The intended age group for this book is 9-13. This book is about slavery, segregation and racial discrimination in the United States until the 1960’s. Divided into sections, each one depicts a specific event related to the Civil Rights Movement. It talks about Martin Luther King, Jr.; about his life, his contributions, the struggles he encountered, and his famous speech: I Have a Dream. Vivid images and photographs supplement this historical fiction. Such dramatic illustrations serve as an aid to link the facts to the actual events.

This title falls under element 4: Social Movements and Social Change. Evidently, the book encompasses the process of putting an end to slavery and discrimination. Actions were taken in order for change to occur and bring justice and equality amongst every individual, Black or White. Specifically, it teaches students about the acts and sacrifices people went through to accomplish equality in the United States. The students are able to compare what our country was like many decades ago and after the Civil Rights Movement. Children will be able to see that anything is possible, just as long as you want it bad enough. It fosters the belief that we all have and are entitle to equal rights and have to fight for our rights, making them into strong, independent individuals.

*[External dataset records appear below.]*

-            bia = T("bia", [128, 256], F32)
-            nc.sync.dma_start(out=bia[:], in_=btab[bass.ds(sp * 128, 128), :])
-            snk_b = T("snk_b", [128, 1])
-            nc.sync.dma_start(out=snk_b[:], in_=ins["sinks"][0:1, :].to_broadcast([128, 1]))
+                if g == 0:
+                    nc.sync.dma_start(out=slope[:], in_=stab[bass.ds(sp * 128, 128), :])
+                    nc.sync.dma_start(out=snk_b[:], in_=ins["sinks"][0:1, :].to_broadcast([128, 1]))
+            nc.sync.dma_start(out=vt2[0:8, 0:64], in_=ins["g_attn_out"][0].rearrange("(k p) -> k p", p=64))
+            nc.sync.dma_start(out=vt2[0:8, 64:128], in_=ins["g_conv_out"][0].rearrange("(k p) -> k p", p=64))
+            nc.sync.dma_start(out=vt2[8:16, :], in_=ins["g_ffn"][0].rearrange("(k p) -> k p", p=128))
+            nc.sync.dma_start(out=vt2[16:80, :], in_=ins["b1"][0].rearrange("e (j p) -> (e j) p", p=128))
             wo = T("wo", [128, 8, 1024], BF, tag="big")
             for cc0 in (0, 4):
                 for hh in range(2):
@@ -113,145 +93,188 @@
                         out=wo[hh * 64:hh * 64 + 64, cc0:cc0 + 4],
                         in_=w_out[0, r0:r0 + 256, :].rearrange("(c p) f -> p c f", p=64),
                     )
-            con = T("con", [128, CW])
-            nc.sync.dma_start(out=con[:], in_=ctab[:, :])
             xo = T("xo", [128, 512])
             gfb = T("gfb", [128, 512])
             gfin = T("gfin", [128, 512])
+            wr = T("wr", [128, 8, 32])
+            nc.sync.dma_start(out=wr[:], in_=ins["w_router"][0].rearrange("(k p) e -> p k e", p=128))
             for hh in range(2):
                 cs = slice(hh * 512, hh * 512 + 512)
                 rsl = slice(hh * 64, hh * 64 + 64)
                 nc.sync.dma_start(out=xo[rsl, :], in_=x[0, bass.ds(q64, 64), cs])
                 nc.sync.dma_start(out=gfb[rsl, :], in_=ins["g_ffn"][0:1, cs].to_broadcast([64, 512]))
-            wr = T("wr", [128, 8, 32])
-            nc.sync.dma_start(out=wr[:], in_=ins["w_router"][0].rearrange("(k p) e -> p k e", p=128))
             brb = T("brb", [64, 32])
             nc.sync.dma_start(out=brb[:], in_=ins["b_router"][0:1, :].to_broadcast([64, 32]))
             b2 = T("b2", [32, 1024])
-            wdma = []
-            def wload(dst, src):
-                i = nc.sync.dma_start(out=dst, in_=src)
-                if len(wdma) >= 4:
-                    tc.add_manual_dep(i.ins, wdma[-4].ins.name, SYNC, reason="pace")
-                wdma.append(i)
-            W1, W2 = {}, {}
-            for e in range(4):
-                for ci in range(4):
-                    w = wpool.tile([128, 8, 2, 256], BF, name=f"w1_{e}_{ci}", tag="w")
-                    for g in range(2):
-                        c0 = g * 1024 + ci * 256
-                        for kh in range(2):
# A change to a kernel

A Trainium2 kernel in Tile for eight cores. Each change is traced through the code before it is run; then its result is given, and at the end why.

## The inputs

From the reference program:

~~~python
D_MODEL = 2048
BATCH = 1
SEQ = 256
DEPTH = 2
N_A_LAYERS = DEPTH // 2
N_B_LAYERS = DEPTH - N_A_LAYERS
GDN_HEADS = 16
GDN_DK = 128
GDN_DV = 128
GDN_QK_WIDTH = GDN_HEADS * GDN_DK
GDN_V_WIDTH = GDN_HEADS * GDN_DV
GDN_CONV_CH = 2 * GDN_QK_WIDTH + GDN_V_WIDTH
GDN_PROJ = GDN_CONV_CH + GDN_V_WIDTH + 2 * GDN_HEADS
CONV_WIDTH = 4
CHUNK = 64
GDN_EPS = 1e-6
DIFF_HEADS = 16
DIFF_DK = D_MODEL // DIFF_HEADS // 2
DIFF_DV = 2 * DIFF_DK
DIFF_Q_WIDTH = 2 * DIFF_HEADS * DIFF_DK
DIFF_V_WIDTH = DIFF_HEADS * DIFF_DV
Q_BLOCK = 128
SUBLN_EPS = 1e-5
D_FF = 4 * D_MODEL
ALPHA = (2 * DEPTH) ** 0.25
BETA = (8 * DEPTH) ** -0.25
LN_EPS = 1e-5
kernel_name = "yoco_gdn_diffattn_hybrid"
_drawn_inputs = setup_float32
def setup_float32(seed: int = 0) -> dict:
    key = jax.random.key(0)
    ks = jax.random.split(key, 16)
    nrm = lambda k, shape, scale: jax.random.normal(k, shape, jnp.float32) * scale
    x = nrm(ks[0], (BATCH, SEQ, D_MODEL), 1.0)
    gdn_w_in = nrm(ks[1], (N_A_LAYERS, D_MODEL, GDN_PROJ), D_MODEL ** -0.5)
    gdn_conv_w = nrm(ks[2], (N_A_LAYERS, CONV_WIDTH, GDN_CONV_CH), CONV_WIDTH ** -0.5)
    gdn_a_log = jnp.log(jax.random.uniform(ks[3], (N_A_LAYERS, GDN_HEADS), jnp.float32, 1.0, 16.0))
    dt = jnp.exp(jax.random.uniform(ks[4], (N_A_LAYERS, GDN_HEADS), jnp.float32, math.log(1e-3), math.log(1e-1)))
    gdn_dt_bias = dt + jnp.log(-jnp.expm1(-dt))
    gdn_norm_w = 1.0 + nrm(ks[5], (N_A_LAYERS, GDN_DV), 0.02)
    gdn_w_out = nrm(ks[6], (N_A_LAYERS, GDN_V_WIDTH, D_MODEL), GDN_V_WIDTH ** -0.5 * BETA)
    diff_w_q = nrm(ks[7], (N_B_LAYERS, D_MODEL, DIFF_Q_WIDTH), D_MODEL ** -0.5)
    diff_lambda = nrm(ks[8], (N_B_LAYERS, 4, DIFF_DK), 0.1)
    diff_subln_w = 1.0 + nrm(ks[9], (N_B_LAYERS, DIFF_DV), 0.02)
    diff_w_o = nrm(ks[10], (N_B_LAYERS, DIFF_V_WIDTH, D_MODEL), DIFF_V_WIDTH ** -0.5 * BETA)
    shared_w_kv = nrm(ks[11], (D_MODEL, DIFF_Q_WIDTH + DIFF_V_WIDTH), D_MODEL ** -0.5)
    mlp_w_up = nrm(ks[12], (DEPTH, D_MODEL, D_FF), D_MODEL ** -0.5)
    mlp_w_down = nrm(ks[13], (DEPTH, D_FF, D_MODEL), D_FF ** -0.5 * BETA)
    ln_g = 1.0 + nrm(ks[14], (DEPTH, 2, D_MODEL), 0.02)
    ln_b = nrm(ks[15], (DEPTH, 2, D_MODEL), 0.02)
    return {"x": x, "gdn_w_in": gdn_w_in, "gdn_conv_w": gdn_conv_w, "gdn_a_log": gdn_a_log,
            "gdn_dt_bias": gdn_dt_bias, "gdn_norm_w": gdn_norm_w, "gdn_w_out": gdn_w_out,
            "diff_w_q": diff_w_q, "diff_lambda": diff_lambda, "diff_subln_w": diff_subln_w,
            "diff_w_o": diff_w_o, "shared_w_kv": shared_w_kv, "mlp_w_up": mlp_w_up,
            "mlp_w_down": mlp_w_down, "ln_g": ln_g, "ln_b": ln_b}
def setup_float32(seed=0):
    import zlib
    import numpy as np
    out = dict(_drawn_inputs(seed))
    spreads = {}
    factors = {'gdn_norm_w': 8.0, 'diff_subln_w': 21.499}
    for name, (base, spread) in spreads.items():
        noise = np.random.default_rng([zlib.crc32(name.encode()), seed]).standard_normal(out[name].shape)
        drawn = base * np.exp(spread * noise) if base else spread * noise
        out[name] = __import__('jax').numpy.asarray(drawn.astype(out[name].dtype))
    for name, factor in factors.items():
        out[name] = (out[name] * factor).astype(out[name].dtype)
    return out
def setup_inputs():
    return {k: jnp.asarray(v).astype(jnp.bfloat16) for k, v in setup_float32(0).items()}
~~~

As an educator, after explaining the Civil Rights Movement and the racial discrimination to my students, I would have them reflect on how they feel about the segregation. They would go on to write a speech, similar to that of Martin Luther King, Jr., where they outline what their dream is. I would provide them with various topics that affect our nation now for them to write about how to make changes to better our country. Then, each student would draw a picture and read their speech out loud to the class.